After their passing the Indian retraced their trail to the water's edge. In the red glare of the encircling fires he saw what he at first thought was some dead and dethroned king beaver on the shore. A huge carcass lay half in, half out, of the lake. Approaching it, he saw the wasted body of a giant seal. There could never be two seals of that marvellous size. His intuition now grasped the meaning of the omen of the beckoning flame that had called him from the far coasts of Point Grey. He stooped above his dead conqueror and found, embedded in its decaying flesh, the elk-bone spear of his forefathers, and, trailing away at the water's rim, was a long, flexible, cedar-fibre rope.
As he extracted this treasured heirloom he felt the "power," that men of magic possess, creep up his sinewy arms. It entered his heart, his blood, his brain. For a long time he sat and chanted songs that only great medicine-men may sing, and, as the hours drifted by, the heat of the forest fires subsided, the flames diminished into smouldering blackness. At daybreak the forest fire was dead, but its beckoning fingers had served their purpose. The magic elk-bone spear had come back to its own.
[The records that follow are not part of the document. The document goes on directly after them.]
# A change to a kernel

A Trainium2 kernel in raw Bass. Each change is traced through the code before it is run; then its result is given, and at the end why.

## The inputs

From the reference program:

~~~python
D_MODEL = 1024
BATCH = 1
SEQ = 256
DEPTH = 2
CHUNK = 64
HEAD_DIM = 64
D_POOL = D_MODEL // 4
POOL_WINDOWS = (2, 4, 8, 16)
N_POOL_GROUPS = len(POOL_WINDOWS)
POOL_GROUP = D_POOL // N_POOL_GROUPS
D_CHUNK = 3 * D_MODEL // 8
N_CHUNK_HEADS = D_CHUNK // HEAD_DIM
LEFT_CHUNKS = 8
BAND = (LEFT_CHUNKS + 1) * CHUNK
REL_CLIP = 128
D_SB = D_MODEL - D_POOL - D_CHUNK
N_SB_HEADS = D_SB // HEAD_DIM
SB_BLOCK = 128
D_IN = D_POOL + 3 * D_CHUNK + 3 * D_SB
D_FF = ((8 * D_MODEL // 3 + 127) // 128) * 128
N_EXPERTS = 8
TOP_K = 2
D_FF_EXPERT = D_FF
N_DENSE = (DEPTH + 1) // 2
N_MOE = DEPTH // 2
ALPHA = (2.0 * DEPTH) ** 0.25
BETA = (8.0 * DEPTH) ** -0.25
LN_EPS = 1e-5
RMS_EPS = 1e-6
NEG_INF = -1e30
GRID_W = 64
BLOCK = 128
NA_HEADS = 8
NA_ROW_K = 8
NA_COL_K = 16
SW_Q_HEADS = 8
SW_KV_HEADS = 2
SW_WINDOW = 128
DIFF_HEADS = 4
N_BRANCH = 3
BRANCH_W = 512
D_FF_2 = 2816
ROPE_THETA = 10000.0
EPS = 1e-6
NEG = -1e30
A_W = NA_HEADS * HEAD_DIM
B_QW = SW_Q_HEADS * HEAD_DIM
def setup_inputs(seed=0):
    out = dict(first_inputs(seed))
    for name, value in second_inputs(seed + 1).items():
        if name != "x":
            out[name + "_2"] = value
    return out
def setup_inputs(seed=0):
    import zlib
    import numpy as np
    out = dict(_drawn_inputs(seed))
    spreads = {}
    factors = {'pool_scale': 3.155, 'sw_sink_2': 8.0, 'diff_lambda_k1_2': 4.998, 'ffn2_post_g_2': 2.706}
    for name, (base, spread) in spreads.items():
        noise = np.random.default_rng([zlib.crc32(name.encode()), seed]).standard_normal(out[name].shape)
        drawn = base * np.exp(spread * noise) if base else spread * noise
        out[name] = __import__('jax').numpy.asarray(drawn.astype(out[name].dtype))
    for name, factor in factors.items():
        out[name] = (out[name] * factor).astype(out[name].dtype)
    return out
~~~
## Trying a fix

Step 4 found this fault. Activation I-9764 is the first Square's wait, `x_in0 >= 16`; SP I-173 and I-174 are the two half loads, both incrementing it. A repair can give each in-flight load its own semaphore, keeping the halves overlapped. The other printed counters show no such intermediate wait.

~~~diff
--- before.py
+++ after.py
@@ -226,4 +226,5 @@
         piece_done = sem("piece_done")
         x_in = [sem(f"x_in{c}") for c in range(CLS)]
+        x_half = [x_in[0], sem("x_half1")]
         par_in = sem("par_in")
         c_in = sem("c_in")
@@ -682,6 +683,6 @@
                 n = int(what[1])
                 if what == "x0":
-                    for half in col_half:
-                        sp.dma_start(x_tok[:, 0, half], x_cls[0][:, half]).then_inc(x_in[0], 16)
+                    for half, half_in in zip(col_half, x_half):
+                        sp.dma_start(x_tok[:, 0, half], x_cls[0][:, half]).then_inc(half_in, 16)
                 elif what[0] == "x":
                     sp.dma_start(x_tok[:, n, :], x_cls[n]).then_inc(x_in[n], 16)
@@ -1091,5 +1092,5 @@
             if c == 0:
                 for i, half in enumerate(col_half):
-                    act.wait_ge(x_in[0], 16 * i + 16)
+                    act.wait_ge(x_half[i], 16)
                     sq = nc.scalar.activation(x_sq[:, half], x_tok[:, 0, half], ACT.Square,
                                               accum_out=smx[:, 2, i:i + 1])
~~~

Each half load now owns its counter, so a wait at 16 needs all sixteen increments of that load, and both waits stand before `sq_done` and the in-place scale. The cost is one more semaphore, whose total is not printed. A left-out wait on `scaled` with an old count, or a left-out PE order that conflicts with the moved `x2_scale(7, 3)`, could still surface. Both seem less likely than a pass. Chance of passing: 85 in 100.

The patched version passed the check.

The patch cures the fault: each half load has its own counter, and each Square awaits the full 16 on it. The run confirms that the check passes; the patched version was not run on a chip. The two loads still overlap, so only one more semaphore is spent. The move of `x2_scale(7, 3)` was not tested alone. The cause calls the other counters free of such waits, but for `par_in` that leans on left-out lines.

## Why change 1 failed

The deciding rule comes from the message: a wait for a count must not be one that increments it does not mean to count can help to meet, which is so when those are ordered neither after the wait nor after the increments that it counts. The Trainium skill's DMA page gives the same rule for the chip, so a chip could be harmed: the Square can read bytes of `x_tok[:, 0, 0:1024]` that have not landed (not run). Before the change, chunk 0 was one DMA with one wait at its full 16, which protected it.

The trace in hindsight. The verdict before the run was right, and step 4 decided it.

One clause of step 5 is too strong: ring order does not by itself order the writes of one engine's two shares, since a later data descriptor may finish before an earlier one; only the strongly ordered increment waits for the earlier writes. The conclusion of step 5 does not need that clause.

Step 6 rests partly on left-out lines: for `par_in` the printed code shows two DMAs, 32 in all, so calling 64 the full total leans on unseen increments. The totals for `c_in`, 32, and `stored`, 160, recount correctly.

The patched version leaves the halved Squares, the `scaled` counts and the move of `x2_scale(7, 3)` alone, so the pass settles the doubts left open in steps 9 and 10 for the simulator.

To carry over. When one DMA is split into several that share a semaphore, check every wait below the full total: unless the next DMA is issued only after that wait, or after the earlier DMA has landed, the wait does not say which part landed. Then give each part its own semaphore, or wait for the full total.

Until the day of his death the first Capilano searched for the unknown river up which the seal travelled from False Creek to Deer Lake; but its channel is a secret that even Indian eyes have not seen.
But although those of the Squamish tribe tell and believe that the river still sings through its hidden trail that leads from Deer Lake to the sea, its course is as unknown, its channel is as hopelessly lost as the brave little army of beavers that a century ago marshalled their forces and travelled up into the great lone north.